Autour d'elle – de lui –, les autres habitants d'Elseneur sont glaciaux, réduits au plus petit dénominateur commun: celui de leur rôle social. Si Peter Zadek n'a pas idéologisé son choix féminin, il signe par contre un spectacle profondément politique. Il situe l'action quelque temps après la Deuxième Guerre mondiale. Un air de ragtime, en toile de fond, rappelle que la Libération est due, aussi, au débarquement américain. On se trouve quelque part en Europe. La scène est vide et noire, avec pour seul décor un euro-container «Gateway» – qui peut transporter des armes comme des bananes – d'où sortent les comédiens. Cet élément résume magistralement le propos: il est le lieu plombé du pouvoir, comme la roulotte des comédiens – la troupe de Zadek circulant à travers l'Europe. Il est ici, il est le même partout. Claudius (Otto Sander) est un banal dictateur, plus homme d'affaires véreux qu'aristocrate, troquant l'uniforme militaire pour le complet. Gertrude (Eva Mattes) est une femme amoureuse à la coquetterie clinquante. Polonius (Ulrich Wildgruber), un apparatchik ambigu. Seuls quelques gestes suffisent à dire la peur – des passages furtifs sur une scène qui évoque immédiatement les couloirs d'un pouvoir aspirant.

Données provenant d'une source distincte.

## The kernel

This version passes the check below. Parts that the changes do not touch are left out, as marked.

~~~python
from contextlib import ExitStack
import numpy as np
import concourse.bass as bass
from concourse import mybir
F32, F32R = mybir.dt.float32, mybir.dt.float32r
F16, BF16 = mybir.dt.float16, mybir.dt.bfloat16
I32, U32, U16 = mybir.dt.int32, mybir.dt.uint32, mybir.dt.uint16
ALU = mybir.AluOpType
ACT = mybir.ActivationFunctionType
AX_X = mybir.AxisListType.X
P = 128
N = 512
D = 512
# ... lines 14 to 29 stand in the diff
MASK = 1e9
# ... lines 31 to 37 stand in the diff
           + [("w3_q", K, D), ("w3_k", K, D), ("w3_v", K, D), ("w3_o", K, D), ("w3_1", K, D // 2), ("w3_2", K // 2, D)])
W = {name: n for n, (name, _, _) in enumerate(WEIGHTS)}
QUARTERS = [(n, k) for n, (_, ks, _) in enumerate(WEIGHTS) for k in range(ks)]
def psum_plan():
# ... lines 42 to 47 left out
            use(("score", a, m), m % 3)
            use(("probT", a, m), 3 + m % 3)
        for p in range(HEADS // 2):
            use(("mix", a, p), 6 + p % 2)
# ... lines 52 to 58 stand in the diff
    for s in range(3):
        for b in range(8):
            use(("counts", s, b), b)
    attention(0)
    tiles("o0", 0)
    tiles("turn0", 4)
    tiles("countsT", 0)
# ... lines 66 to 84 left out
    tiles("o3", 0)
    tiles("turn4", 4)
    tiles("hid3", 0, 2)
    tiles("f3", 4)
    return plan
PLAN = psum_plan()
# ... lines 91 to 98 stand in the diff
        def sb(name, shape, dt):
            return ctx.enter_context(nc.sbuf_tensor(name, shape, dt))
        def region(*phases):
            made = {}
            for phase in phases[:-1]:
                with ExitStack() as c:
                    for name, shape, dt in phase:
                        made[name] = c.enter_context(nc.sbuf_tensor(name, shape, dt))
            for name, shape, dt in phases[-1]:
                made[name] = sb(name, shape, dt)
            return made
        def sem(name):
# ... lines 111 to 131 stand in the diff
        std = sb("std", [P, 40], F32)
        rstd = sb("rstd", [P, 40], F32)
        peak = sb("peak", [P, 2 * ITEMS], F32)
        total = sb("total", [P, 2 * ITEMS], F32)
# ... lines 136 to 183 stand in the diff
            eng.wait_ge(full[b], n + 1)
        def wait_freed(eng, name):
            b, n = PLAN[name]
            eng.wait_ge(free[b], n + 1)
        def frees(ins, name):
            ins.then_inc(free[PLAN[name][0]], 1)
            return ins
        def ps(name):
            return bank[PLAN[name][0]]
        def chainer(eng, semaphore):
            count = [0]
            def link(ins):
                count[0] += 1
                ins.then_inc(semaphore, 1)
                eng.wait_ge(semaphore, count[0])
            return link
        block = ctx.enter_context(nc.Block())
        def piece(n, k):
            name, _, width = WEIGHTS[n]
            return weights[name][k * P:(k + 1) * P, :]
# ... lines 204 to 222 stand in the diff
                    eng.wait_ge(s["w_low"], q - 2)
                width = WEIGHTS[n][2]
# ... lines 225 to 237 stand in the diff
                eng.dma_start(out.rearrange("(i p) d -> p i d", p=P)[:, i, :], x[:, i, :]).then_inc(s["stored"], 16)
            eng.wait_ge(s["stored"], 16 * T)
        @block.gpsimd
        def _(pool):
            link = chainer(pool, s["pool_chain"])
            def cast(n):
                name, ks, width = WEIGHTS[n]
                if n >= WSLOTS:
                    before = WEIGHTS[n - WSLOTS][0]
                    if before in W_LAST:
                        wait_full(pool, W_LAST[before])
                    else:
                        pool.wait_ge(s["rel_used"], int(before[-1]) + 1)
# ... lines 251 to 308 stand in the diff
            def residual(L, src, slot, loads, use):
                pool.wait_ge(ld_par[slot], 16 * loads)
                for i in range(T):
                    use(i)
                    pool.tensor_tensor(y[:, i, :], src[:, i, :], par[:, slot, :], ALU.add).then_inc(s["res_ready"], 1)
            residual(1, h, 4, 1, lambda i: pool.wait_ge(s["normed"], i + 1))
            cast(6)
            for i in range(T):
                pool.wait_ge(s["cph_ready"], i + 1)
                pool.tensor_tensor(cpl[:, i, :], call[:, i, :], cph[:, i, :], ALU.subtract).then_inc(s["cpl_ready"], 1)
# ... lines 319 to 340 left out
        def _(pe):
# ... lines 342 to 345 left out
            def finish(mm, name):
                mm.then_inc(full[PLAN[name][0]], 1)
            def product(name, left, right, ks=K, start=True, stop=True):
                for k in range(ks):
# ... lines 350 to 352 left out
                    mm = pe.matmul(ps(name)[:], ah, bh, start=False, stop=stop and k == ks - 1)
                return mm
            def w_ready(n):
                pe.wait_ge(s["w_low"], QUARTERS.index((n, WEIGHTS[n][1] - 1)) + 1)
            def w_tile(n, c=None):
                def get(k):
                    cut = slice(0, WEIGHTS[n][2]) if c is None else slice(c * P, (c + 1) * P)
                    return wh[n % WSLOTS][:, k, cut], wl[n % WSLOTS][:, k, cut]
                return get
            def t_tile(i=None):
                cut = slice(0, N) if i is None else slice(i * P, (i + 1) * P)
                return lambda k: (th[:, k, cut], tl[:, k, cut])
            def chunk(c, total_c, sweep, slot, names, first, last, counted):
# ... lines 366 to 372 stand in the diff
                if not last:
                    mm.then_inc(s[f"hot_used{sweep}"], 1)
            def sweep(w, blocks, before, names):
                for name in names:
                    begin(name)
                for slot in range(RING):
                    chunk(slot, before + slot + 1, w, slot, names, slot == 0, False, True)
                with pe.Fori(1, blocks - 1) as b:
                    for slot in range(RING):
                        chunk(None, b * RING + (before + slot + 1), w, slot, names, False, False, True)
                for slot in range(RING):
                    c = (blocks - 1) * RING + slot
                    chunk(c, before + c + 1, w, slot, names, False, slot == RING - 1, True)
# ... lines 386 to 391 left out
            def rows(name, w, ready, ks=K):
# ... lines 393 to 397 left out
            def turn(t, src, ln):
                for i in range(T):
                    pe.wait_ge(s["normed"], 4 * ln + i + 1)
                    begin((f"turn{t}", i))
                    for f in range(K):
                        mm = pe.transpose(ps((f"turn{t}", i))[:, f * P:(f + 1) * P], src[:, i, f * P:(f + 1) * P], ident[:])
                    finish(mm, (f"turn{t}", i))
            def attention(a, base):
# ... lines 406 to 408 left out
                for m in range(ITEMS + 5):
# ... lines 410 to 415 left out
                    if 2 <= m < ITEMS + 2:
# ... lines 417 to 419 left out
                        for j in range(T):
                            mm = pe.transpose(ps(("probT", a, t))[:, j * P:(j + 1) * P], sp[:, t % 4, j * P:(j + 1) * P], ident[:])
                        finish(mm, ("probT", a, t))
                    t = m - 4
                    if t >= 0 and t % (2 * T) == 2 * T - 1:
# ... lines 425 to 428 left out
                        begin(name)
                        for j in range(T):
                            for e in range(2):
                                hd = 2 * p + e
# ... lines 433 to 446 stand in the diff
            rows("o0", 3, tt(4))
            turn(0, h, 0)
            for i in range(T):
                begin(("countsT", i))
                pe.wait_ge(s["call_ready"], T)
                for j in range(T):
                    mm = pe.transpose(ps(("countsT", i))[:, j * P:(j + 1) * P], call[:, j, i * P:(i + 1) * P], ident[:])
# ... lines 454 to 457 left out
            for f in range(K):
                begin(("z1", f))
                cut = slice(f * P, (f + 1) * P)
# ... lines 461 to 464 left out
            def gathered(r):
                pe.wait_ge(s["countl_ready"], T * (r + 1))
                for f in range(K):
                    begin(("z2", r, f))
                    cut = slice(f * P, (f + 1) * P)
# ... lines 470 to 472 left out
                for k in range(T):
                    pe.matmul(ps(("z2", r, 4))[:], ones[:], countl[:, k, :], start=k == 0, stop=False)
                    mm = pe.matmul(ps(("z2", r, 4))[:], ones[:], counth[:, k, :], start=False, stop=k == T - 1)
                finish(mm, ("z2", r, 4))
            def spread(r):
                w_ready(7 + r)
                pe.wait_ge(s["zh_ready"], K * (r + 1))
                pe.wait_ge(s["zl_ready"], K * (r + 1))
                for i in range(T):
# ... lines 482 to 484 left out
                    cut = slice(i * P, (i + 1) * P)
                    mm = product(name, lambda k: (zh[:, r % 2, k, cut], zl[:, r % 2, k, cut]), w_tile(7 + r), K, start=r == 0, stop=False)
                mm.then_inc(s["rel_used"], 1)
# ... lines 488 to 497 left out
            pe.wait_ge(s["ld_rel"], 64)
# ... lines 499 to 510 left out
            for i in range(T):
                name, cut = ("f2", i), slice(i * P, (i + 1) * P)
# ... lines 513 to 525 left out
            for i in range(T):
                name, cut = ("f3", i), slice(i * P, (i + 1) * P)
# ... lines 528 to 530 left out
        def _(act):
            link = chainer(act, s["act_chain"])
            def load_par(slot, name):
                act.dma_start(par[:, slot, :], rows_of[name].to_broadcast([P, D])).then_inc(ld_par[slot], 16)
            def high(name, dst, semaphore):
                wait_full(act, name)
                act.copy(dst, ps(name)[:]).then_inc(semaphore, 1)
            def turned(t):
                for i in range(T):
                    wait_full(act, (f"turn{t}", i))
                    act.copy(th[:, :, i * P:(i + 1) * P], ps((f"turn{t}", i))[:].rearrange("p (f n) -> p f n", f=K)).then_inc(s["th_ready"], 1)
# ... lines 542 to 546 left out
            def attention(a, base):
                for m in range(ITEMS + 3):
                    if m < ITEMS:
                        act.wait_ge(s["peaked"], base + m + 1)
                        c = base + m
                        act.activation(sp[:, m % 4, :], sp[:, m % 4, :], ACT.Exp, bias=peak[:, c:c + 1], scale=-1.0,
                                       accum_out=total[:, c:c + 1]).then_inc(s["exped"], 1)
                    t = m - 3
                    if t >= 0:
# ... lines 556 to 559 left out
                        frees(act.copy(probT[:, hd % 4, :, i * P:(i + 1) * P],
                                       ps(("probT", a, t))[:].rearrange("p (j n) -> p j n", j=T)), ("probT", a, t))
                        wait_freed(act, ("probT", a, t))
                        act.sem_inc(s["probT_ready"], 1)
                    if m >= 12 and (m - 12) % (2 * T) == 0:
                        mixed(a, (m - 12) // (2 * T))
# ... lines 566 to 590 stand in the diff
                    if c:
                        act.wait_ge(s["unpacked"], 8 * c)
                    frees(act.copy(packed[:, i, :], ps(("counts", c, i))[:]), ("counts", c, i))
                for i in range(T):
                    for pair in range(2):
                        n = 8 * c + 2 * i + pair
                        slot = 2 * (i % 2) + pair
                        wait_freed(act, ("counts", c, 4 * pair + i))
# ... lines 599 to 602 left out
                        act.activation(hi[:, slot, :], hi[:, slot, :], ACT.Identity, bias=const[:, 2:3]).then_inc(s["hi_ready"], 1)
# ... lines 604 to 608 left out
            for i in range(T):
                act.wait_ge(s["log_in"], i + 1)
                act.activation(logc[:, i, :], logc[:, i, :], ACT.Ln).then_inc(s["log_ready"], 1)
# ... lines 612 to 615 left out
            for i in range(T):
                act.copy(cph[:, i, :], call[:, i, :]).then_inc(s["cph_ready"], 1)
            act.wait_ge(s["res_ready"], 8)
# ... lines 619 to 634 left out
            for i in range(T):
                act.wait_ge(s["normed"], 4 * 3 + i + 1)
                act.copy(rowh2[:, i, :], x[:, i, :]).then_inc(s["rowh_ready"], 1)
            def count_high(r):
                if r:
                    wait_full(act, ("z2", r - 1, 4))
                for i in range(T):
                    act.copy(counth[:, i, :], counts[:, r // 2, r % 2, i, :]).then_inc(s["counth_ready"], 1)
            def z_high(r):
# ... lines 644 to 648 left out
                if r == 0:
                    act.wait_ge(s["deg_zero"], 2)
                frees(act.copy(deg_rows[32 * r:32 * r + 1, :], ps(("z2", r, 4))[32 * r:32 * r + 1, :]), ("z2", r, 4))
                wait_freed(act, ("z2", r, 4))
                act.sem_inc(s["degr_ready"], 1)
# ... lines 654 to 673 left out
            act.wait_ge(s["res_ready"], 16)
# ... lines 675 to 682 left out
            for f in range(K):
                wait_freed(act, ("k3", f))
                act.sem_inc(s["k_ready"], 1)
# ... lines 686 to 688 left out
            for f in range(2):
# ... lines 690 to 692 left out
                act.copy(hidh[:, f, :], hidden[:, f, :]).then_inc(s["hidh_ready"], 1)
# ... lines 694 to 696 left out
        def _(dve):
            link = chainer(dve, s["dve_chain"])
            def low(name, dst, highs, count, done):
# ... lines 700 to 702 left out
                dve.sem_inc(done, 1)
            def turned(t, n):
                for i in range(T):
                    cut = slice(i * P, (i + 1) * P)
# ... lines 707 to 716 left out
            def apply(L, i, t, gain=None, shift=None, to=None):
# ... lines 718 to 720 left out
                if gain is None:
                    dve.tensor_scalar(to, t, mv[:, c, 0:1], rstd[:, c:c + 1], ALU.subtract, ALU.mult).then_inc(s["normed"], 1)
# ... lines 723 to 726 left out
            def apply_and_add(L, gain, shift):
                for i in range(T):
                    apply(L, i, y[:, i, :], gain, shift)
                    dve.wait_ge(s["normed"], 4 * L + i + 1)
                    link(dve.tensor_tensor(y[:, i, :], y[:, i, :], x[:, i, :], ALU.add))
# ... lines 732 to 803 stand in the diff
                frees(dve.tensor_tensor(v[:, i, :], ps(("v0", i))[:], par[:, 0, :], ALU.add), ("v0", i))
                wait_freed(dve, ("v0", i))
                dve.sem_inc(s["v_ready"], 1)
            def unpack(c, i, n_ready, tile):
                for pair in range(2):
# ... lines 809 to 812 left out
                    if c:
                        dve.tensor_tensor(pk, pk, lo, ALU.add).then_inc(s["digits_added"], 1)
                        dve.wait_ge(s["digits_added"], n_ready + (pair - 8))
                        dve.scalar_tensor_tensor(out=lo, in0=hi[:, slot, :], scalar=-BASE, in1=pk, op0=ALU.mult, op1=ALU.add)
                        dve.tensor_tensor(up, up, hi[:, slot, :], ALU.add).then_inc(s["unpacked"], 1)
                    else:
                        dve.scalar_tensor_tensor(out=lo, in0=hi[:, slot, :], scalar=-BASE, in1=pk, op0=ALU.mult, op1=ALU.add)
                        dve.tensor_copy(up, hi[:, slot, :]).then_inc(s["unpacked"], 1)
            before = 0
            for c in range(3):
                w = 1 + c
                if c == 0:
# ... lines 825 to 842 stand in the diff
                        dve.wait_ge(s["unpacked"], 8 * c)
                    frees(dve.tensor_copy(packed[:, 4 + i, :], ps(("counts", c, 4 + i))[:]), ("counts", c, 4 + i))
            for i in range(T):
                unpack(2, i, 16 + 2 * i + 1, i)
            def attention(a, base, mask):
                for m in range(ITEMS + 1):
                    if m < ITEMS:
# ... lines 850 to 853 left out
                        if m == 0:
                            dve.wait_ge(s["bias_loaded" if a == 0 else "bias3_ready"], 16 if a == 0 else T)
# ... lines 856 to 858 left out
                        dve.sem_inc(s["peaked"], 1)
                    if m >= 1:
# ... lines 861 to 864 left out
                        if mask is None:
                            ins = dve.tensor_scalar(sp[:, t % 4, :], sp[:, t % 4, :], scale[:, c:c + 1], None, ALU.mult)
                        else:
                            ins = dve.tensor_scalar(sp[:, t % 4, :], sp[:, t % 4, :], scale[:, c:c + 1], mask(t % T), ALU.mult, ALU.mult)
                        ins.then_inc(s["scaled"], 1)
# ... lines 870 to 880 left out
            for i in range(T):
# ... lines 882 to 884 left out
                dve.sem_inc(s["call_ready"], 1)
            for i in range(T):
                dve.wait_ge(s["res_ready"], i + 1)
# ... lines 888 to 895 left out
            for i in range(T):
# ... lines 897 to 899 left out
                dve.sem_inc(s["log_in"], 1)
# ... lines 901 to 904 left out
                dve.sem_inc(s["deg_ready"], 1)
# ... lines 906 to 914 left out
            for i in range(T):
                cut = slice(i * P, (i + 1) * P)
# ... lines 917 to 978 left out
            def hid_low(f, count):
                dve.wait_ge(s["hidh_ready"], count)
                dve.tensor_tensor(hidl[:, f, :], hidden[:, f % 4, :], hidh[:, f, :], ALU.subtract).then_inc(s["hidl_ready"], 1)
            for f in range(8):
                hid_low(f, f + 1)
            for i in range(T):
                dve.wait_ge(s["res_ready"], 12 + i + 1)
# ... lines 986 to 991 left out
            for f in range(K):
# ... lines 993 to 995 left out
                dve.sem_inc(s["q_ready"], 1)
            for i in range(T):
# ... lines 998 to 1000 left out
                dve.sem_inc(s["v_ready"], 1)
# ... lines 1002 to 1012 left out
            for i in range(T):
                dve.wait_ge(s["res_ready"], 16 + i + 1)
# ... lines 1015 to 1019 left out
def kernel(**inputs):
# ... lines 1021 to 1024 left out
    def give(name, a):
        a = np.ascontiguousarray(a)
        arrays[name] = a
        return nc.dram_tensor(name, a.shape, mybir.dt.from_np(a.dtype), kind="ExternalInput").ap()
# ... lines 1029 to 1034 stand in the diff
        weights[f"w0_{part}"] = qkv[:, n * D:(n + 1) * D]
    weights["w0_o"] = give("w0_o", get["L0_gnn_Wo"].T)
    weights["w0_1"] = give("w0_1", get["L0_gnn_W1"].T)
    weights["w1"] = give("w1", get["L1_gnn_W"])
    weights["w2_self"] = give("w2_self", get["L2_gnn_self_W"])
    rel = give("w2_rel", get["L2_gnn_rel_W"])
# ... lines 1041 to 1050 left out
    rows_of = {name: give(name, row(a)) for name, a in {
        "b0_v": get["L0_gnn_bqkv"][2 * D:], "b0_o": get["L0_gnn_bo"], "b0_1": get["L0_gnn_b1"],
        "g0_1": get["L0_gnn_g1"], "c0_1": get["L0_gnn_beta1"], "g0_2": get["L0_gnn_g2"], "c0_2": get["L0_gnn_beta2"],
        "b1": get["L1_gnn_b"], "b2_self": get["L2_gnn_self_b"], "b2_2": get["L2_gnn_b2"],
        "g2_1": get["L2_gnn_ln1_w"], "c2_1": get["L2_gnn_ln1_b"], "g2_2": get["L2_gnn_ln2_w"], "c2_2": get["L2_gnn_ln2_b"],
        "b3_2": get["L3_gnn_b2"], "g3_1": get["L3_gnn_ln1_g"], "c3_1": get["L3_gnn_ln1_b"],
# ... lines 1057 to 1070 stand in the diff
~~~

Une mise en scène sans superflu

Zadek sait peser les mots, autant que les silences. Sa mise en scène balaie tout le superflu, il noue, pas à pas, une intrigue qui glisse irrévocablement vers le drame comme le ferait une machine parfaitement huilée. Tous ses comédiens sont tenus, retenus presque, maintenant une distance froide entre eux et le public. En contraste voulu avec Hamlet, cet être d'humanité qui descend de scène comme pour se confier, et dont la violence – aussi physique – envers Ophélie (Annett Renneberg) n'en devient que plus saisissante. Une Ophélie qui n'existe pas – jeune fille aux tresses et aux tailleurs sages – jusqu'à ce qu'elle ne sombre dans la folie. Là, avec son corps élancé plié sous la douleur, elle renoue avec elle-même – dans l'horreur. Ses cris restent longtemps en suspend…

Mais la maestria de cette mécanique orchestrée par Zadek a son revers: son univers si bien huilé, si évidemment naturel et contemporain évacue un peu trop la poésie. La démonstration politique se fait au détriment de la métaphysique et de l'humour grinçant si propre à Shakespeare. A l'explication métaphysique, il préfère l'analyse freudienne: le seul accessoire – hormis des chaises – exposé sur scène est le vaste lit conjugal lors de l'affrontement de Hamlet avec sa mère. Et sa seule tentative d'humour noir avorte durant la scène des fossoyeurs où les crânes se mêlent aux détritus des décombres de l'Europe – geste qui se veut provocateur, mais évoque bien maladroitement les charniers actuels. Ces réserves n'enlèvent rien à sa vision noire d'un monde englouti, où brille encore Angela, l'androgyne…

«Hamlet», Zürcher Festspiele, Schauspielhaus, ce soir à 19h, billets à l'entrée. Schaubühne am Leniner Platz, Berlin, du 4 septembre au

13 novembre. Reprise l'année prochaine dans le cadre de L'Expo universelle Hanovre 2000.